El enfermero, Vanesa, Sebastián, el perro y yo seguimos caminando por la planicie del abra, a oscuras, con las linternas, con Sebastián al hombro dando pasos cortitos con su dolorosa pierna entablillada. Cada tanto el perro se acercaba a Sebastián y caminaba varios metros manteniendo el hocico a centímetros de la pierna herida. Evaluamos dormir en alguno de los puestos, pero en algún momento el enfermero finalmente consiguió señal de celular y pidió ayuda al Hospital. Le contestaron que intentarían reunir gente para subir una camilla y entonces decidimos seguir.
Hubo un momento crítico en el que Sebastián hizo un desafortunado movimiento que lo obligó a gritar y a retorcerse del dolor. Pidió que lo acostáramos. Y ahí estábamos en el suelo, a oscuras, sin tener del todo claro si la ayuda estaba en camino, a pasos de la abrupta bajada al río San Isidro, una bajada con muchas curvas y con una pendiente demasiado empinada. La muñeca de Sebastián estaba muy hinchada. Había muchísimas estrellas. Hacía frío.
A las diez de la noche, poco después de que empezáramos a intentar bajar la cuesta, vimos las luces de las linternas. Eran siete camilleros (algunos empleados del hospital y otros de la municipalidad) que traían una camilla, un vino toro, una Fanta naranja, varias bolsas de coca y varios paquetitos de bicarbonato de sodio. Tuvimos que calmar al perro que ladró defendiendo al herido.
Todos nos saludamos, salvo Sebastián que quedó en el suelo. Ellos mezclaron el vino con un poco de Fanta. Nosotros tomamos sedientos el resto de la gaseosa. Todos coqueamos entrecruzando luces de linternas. Los camilleros se hacían bromas entre ellos. Sebastián intentaba sonreír desde la oscuridad del suelo.
Cuando el tiempo del coqueo estuvo cumplido, los camilleros ataron con fuerza al herido en la camilla. Tardamos dos horas en bajar la cuesta. Los camilleros iban rotando cada cinco o diez minutos, secándose las palmas de las manos en la tierra del camino para que no resbalasen.
La ambulancia y una camioneta nos esperaban del otro lado del río San Isidro. Vane viajó con Sebastián en la ambulancia, yo viajé con el perro negro en la caja de la camioneta. Ya eran las doce de la noche.

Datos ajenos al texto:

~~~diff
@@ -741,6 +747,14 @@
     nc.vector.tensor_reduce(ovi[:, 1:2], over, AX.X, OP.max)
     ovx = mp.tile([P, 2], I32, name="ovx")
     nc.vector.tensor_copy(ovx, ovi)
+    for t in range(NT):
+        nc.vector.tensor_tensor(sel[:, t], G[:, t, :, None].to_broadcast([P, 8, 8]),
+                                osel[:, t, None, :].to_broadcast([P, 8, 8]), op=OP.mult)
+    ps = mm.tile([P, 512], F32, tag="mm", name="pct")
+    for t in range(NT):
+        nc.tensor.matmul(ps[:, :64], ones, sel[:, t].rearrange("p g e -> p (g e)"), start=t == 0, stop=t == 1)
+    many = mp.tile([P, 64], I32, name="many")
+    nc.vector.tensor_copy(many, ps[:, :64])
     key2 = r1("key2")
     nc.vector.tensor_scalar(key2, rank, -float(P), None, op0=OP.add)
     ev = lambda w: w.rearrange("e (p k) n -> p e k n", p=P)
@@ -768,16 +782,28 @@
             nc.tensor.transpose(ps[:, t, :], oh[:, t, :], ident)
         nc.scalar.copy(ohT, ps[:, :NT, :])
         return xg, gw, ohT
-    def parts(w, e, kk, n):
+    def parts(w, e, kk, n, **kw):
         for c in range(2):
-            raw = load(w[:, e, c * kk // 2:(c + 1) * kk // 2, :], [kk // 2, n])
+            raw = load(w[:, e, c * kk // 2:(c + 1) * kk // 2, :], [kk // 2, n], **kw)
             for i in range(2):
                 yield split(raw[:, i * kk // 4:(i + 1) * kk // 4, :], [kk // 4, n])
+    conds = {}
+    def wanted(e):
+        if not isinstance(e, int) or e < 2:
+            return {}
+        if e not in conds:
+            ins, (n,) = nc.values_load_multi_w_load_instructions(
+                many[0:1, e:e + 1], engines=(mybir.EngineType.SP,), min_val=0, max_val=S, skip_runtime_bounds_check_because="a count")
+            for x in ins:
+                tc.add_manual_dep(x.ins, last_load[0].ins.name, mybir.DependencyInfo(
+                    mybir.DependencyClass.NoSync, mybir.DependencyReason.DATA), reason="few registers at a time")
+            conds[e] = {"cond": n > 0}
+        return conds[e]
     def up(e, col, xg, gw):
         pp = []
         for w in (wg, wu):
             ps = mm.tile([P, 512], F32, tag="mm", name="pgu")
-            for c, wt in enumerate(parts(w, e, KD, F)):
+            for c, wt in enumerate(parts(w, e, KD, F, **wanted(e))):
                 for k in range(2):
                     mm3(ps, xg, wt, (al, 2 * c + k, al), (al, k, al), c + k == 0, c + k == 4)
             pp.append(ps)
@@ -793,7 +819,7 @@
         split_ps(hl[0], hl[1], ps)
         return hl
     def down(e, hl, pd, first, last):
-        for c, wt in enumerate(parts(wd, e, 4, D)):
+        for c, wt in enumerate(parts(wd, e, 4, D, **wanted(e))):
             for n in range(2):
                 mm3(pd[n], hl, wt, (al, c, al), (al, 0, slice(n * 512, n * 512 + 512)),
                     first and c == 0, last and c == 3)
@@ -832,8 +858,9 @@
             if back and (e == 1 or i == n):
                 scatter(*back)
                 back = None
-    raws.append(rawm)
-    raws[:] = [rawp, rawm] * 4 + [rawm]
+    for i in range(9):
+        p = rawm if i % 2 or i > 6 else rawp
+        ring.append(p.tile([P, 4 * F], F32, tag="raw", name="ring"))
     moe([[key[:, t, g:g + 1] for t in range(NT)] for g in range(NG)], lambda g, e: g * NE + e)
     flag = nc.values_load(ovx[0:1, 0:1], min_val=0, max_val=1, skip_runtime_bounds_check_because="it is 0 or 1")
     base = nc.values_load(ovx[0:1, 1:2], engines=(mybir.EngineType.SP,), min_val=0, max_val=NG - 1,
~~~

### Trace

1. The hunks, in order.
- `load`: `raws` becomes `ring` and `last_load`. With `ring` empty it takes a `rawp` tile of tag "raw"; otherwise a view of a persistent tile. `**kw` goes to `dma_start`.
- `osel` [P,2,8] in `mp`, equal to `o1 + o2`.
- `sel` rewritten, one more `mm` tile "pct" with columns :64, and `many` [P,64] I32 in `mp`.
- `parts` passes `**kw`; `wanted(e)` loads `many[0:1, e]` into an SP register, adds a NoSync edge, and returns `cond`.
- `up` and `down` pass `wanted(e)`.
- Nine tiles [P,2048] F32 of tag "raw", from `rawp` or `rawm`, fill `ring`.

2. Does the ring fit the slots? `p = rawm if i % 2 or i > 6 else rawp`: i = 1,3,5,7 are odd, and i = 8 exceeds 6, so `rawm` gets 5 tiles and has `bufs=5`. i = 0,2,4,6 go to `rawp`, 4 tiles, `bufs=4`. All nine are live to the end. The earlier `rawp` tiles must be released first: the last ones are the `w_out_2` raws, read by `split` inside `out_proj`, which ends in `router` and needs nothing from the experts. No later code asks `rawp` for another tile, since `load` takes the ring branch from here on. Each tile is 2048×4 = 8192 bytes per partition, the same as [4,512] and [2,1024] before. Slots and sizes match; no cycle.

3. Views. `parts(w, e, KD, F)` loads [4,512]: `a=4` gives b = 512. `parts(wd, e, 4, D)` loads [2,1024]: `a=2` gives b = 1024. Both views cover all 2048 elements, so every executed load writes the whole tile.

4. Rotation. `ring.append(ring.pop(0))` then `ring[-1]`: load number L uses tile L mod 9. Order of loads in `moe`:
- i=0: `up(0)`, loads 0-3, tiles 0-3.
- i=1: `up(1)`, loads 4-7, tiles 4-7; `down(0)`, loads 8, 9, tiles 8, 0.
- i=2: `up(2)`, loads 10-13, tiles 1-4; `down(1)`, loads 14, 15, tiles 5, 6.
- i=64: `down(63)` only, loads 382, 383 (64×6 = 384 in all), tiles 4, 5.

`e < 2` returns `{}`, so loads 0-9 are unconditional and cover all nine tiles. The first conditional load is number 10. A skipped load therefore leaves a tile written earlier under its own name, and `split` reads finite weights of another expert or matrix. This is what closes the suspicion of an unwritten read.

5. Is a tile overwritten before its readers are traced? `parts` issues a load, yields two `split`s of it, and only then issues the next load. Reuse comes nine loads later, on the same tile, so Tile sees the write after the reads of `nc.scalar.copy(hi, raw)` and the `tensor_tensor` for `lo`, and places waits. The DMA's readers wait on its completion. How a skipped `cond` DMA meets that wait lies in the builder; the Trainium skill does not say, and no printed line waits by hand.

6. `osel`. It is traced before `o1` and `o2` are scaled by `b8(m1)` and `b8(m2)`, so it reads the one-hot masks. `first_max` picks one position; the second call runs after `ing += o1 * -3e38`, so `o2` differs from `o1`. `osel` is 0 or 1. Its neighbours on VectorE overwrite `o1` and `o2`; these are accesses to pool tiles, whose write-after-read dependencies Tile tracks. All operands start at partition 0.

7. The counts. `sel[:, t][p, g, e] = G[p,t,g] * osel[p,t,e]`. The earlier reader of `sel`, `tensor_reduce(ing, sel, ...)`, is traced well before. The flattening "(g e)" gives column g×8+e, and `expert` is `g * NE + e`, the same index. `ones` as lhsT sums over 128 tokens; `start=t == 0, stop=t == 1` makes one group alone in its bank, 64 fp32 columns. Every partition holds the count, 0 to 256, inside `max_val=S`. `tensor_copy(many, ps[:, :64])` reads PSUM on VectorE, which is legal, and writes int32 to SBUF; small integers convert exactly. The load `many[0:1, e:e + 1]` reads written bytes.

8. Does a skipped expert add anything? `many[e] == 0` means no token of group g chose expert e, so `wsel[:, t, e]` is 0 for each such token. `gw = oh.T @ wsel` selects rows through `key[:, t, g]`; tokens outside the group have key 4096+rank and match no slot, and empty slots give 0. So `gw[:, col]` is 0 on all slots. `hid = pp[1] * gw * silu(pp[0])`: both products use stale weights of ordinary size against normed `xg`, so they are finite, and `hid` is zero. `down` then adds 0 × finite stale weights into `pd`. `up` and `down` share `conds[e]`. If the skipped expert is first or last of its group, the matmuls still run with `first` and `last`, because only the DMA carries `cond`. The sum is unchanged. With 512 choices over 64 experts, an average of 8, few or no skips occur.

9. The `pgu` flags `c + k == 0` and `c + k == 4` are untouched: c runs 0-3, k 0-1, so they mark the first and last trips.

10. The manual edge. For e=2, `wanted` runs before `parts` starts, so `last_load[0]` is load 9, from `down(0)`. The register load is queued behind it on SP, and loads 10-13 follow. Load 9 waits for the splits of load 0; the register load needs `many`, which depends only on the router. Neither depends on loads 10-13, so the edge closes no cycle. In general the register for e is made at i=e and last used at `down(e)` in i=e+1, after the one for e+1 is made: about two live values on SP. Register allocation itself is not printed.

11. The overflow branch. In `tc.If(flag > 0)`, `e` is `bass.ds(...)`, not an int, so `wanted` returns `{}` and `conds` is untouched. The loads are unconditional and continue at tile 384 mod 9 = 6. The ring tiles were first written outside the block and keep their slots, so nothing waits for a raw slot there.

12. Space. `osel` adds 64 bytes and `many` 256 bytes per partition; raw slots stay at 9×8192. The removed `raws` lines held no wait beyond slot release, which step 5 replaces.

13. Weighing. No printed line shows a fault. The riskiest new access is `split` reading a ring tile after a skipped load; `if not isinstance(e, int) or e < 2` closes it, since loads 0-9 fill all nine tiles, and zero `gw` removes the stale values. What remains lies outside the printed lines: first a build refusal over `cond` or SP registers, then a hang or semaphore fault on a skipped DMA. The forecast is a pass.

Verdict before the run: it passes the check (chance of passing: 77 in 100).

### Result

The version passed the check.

Lo primero en el hospital fueron las radiografías. Efectivamente la rótula estaba partida al medio y lo de la muñeca era una luxación. Le pusieron media férula y lo mandaron de urgencia en ambulancia, en un largo viaje nocturno atravesando la provincia de Jujuy y parte de Salta, para ser operado en el Hospital Güemes.
Vane y yo caímos casi desmayados en la habitación de un hostal de la tranquila Iruya.